Pubs and restaurants could shut across parts of England within days as the Government prepares a tightening up of coronavirus restrictions, it is reported.
Millions of people in north could face tough new measures from next week, amid fears that hospitals could be overwhelmed if action is not taken to curb the spike in Covid-19 infections.
Health Secretary Matt Hancock has held talks with local leaders in the North West who are expecting restrictions imminently, according to The Times.
The paper claimed the Treasury was drawing up a compensation package for businesses forced to close as part of the clampdown.
However, these may not be ready in time for the new restrictions which could be introduced as early as Monday.
Downing Street and the Department of Health and Social Care both declined to comment on the reports.
The move, if confirmed, would however be another body blow for the hard-pressed hospitality industry in the regions already reeling from the imposition of the controversial 10pm curfew.
Chancellor Rishi Sunak is finalising a package of financial support for the sector, the Financial Times reported, amid fears of a fresh wave of job losses.
It comes as Nicola Sturgeon announced strict new rules for central Scotland, which will see the area’s hospitality sector largely shut down for 16 days.
Cases are continuing to surge across the UK, with confirmed infections rising by 14,162 on Wednesday and a further 70 deaths recorded.
Downing Street has indicated that it is ready to implement further restrictions in England if necessary, saying: “We are seeing coronavirus cases rising across the country but they are rising faster in the North East and the North West and that is concerning.
“We will not hesitate to take further action in the areas where cases and hospitalisations are rising significantly in order to protect communities, protect the NHS and to save lives.”
A new three-tier system could be introduced for local lockdowns, offering more funding to support harder-hit areas, according to the BBC.
Boris Johnson could set out the categories – reportedly nicknamed the “rule of three” – at the start of next week.

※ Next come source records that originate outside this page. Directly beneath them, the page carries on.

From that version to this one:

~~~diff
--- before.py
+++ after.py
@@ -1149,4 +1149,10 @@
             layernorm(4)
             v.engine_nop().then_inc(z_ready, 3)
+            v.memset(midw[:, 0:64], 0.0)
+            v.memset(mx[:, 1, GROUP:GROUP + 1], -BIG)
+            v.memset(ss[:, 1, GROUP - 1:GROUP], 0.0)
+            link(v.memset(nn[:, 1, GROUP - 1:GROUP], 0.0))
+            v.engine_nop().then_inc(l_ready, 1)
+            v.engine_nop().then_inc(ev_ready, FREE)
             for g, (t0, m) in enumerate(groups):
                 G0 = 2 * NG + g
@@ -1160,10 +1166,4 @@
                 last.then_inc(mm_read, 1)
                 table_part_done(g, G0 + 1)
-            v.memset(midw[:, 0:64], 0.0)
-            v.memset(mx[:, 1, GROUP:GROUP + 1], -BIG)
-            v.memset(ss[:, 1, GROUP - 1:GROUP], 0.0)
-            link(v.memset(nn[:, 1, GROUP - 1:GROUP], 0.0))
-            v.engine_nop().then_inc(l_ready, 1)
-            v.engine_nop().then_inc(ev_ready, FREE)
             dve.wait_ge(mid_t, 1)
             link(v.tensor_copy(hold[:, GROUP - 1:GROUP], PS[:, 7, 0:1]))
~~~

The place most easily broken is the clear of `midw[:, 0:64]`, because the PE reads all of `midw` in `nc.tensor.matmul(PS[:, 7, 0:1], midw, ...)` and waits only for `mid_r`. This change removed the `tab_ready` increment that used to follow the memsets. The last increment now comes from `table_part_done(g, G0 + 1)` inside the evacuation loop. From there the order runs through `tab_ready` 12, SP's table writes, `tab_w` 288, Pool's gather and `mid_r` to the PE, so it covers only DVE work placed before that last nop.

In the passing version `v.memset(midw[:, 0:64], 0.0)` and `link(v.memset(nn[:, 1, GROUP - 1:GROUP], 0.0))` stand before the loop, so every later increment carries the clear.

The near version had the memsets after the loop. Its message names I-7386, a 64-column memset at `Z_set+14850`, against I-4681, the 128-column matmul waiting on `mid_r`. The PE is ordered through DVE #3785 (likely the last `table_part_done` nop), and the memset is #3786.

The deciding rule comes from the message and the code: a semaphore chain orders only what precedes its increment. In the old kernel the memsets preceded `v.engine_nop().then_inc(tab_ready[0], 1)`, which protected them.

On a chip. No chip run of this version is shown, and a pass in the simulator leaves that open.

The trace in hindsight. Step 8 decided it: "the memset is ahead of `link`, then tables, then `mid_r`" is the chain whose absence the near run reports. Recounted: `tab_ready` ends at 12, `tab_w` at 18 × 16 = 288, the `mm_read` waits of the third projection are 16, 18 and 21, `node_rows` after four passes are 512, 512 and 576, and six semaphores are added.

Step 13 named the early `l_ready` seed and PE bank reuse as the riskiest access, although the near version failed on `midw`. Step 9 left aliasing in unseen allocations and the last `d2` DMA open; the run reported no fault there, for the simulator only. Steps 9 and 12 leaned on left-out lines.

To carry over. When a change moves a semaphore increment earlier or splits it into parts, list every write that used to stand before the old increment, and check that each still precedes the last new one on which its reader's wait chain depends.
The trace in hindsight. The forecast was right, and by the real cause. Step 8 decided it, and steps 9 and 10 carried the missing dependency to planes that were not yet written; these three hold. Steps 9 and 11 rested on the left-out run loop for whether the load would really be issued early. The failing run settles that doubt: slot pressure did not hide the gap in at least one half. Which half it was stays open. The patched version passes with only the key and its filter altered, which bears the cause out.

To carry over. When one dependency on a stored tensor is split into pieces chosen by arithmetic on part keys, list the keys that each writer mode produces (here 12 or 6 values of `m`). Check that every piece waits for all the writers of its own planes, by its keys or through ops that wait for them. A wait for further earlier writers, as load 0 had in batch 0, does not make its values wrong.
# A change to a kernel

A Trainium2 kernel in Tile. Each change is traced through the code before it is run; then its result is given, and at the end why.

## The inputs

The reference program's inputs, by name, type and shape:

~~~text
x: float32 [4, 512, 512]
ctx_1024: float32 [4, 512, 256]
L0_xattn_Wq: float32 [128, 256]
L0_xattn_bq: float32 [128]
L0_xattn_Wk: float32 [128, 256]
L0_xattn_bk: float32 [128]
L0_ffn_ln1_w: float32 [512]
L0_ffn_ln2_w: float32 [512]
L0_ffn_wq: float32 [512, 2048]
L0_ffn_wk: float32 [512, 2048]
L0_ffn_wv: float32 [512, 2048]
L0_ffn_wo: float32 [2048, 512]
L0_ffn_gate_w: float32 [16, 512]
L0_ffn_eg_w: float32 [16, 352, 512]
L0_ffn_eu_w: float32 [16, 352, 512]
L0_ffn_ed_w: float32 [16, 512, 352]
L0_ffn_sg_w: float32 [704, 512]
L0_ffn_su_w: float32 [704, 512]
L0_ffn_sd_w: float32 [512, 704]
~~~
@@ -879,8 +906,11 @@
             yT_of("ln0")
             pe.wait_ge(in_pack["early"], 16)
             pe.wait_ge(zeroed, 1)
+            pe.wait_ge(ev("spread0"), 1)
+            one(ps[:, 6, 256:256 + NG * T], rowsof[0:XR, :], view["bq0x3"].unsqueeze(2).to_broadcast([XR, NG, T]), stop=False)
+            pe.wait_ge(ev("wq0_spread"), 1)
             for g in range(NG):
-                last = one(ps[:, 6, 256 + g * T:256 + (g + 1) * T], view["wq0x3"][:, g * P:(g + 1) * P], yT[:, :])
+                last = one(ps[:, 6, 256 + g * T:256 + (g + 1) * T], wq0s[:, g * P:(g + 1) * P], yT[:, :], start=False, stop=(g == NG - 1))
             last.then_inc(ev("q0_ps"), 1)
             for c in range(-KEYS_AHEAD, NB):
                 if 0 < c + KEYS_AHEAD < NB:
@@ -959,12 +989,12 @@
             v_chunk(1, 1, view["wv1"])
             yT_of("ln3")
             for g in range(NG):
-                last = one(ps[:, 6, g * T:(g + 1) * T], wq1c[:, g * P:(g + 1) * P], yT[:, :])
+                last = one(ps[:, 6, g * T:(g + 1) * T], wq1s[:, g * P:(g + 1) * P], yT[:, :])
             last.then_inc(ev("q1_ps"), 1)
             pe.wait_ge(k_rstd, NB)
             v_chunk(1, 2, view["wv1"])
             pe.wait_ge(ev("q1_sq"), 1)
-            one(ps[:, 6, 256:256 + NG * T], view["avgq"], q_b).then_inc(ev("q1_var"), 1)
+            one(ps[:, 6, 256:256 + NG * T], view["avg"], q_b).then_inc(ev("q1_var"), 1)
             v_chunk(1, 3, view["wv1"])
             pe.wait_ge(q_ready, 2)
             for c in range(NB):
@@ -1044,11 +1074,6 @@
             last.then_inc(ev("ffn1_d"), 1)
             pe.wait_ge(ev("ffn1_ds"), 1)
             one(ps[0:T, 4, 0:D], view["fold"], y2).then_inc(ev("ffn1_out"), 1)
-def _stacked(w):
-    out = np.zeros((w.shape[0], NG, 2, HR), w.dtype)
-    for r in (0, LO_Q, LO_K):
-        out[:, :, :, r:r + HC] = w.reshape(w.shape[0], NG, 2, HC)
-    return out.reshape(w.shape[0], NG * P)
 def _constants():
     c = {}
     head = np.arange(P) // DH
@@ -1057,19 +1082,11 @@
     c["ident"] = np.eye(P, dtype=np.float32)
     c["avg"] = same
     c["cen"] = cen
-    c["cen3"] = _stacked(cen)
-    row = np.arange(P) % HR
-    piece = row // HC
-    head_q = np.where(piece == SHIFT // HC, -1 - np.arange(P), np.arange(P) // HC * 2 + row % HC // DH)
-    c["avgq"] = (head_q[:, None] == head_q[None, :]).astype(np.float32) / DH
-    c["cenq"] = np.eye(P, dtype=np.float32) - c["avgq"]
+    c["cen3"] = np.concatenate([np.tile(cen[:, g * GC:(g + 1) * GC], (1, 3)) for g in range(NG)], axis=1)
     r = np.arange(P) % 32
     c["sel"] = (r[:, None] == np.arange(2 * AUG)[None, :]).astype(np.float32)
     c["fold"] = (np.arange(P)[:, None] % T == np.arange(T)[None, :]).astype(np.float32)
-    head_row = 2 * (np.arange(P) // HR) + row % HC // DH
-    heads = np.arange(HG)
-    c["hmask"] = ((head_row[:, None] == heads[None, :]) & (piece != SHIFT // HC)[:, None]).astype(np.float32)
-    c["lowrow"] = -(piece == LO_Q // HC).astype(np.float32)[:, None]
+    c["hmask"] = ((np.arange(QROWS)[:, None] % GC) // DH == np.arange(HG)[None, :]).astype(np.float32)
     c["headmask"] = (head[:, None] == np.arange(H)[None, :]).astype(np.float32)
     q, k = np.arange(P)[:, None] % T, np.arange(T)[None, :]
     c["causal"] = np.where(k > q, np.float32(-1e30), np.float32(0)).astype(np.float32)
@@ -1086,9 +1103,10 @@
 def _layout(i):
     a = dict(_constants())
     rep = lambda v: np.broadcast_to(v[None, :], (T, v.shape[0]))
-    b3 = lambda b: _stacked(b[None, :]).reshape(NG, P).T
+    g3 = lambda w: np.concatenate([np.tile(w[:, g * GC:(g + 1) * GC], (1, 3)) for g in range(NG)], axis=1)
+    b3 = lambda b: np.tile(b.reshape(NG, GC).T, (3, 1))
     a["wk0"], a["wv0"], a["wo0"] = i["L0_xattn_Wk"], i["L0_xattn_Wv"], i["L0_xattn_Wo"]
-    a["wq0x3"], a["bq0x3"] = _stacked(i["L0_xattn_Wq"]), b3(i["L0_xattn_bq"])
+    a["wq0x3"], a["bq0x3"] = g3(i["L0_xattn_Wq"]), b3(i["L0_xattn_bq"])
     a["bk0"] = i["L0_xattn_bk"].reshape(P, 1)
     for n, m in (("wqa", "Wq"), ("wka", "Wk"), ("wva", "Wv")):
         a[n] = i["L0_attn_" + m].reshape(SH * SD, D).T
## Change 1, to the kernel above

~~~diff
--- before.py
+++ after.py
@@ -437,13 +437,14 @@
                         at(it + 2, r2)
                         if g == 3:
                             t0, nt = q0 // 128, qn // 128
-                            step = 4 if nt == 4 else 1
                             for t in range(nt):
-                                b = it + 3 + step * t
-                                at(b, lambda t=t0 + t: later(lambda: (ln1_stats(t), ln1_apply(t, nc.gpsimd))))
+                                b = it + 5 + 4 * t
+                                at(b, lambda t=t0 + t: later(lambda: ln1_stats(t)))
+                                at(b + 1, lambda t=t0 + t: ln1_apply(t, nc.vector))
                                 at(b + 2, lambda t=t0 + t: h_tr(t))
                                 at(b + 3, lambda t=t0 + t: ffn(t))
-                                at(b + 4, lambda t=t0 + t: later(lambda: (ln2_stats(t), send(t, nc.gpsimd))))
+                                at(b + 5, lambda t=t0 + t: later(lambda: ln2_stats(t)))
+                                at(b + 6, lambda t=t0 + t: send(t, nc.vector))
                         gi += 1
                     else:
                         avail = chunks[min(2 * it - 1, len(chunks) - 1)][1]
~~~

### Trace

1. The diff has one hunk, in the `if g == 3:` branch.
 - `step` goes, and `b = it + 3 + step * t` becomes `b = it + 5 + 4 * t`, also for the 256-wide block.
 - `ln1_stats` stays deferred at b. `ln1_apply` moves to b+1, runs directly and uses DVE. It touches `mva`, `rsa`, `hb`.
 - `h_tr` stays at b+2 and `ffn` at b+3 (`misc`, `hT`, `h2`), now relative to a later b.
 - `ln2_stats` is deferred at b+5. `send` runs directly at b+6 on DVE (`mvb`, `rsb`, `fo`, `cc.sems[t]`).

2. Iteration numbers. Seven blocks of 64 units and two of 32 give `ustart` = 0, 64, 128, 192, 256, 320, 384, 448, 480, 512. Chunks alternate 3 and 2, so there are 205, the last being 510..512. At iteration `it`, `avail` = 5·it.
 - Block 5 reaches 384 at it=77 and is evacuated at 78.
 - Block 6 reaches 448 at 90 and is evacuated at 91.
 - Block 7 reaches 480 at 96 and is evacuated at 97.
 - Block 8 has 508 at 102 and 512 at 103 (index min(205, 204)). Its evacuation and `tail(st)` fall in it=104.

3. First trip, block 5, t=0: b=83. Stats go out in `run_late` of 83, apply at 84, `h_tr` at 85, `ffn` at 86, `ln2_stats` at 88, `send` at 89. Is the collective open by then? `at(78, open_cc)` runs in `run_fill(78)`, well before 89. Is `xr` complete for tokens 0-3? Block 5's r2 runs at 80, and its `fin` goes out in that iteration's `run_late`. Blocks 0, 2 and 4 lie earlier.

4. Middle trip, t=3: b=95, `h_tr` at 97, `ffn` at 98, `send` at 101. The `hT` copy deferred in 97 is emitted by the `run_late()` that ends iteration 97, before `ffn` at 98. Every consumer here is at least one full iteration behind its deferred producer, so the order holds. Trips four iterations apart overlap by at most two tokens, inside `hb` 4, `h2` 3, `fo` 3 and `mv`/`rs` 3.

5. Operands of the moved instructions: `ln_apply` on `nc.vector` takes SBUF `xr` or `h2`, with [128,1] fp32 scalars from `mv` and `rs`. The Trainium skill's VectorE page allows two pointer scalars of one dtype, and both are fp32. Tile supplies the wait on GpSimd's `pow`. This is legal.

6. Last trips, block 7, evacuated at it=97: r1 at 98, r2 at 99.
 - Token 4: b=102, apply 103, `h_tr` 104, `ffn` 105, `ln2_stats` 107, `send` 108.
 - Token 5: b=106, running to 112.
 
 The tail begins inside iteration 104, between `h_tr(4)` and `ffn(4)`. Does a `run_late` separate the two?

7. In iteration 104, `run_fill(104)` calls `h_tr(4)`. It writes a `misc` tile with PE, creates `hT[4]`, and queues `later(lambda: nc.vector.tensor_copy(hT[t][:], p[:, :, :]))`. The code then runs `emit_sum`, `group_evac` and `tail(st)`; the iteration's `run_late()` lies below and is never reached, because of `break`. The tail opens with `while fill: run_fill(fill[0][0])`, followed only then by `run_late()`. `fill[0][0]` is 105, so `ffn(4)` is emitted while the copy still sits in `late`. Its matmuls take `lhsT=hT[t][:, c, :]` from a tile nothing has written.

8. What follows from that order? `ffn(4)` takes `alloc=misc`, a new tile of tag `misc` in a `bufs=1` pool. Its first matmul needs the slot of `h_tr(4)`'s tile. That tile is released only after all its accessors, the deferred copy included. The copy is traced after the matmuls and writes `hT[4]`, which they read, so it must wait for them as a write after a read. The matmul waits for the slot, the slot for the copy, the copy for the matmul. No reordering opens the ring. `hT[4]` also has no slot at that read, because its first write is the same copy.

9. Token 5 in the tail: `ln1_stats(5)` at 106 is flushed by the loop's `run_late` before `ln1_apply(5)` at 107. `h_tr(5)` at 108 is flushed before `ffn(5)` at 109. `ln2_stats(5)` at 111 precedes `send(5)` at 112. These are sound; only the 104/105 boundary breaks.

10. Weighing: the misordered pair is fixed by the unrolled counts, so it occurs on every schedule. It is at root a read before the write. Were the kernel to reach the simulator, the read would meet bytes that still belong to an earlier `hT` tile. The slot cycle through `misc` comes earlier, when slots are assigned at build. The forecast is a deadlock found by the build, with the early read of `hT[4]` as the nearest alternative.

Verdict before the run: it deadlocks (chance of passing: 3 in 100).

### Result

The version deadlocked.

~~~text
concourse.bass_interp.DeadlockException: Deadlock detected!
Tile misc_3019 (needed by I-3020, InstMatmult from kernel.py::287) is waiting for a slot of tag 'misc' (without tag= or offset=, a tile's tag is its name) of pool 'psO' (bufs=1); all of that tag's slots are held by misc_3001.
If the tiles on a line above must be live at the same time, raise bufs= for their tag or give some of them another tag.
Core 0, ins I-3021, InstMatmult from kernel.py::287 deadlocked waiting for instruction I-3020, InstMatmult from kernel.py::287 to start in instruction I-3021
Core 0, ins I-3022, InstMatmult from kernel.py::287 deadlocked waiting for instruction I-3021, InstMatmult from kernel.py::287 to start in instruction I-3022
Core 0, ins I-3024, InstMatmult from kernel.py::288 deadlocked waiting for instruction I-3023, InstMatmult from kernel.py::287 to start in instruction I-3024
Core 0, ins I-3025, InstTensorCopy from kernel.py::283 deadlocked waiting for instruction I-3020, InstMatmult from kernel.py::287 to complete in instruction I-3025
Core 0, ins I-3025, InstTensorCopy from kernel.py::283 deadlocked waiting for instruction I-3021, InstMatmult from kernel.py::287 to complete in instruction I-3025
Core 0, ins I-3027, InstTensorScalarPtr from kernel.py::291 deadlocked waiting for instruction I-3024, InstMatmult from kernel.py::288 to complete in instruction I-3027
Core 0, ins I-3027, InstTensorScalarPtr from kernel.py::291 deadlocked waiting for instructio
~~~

Tier one would cover current social distancing measures and the so-called “rule of six”, The Sun claimed.
Areas in tier two would see a ban on households mixing, and tier three areas – the worst hit – would see hospitality venues temporarily shut down.
A memo seen by the BBC also suggests local authorities placed into tiers two or three would receive additional funds to help support affected residents and businesses.
They would get £1 per head of population if placed into tier two and £2 per head for tier three, according to the corporation.
In England, Nottinghamshire looks set to be the latest area to face new restrictions following a surge in infections.
The prospect of new measures comes amid growing unrest over the existing controls – including among Conservative MPs.
Earlier on Wednesday, Mr Johnson and Labour leader Sir Keir Starmer clashed over localised restrictions at Prime Minister’s Questions.
Sir Keir questioned why constituencies including the PM’s in west London were spared extra curbs while northern seats with lower levels of coronavirus were hit with harsh measures.
“The Prime Minister can’t explain why an area goes into restrictions, he can’t explain what the different restrictions are, and he can’t explain how restrictions end,” Sir Keir said.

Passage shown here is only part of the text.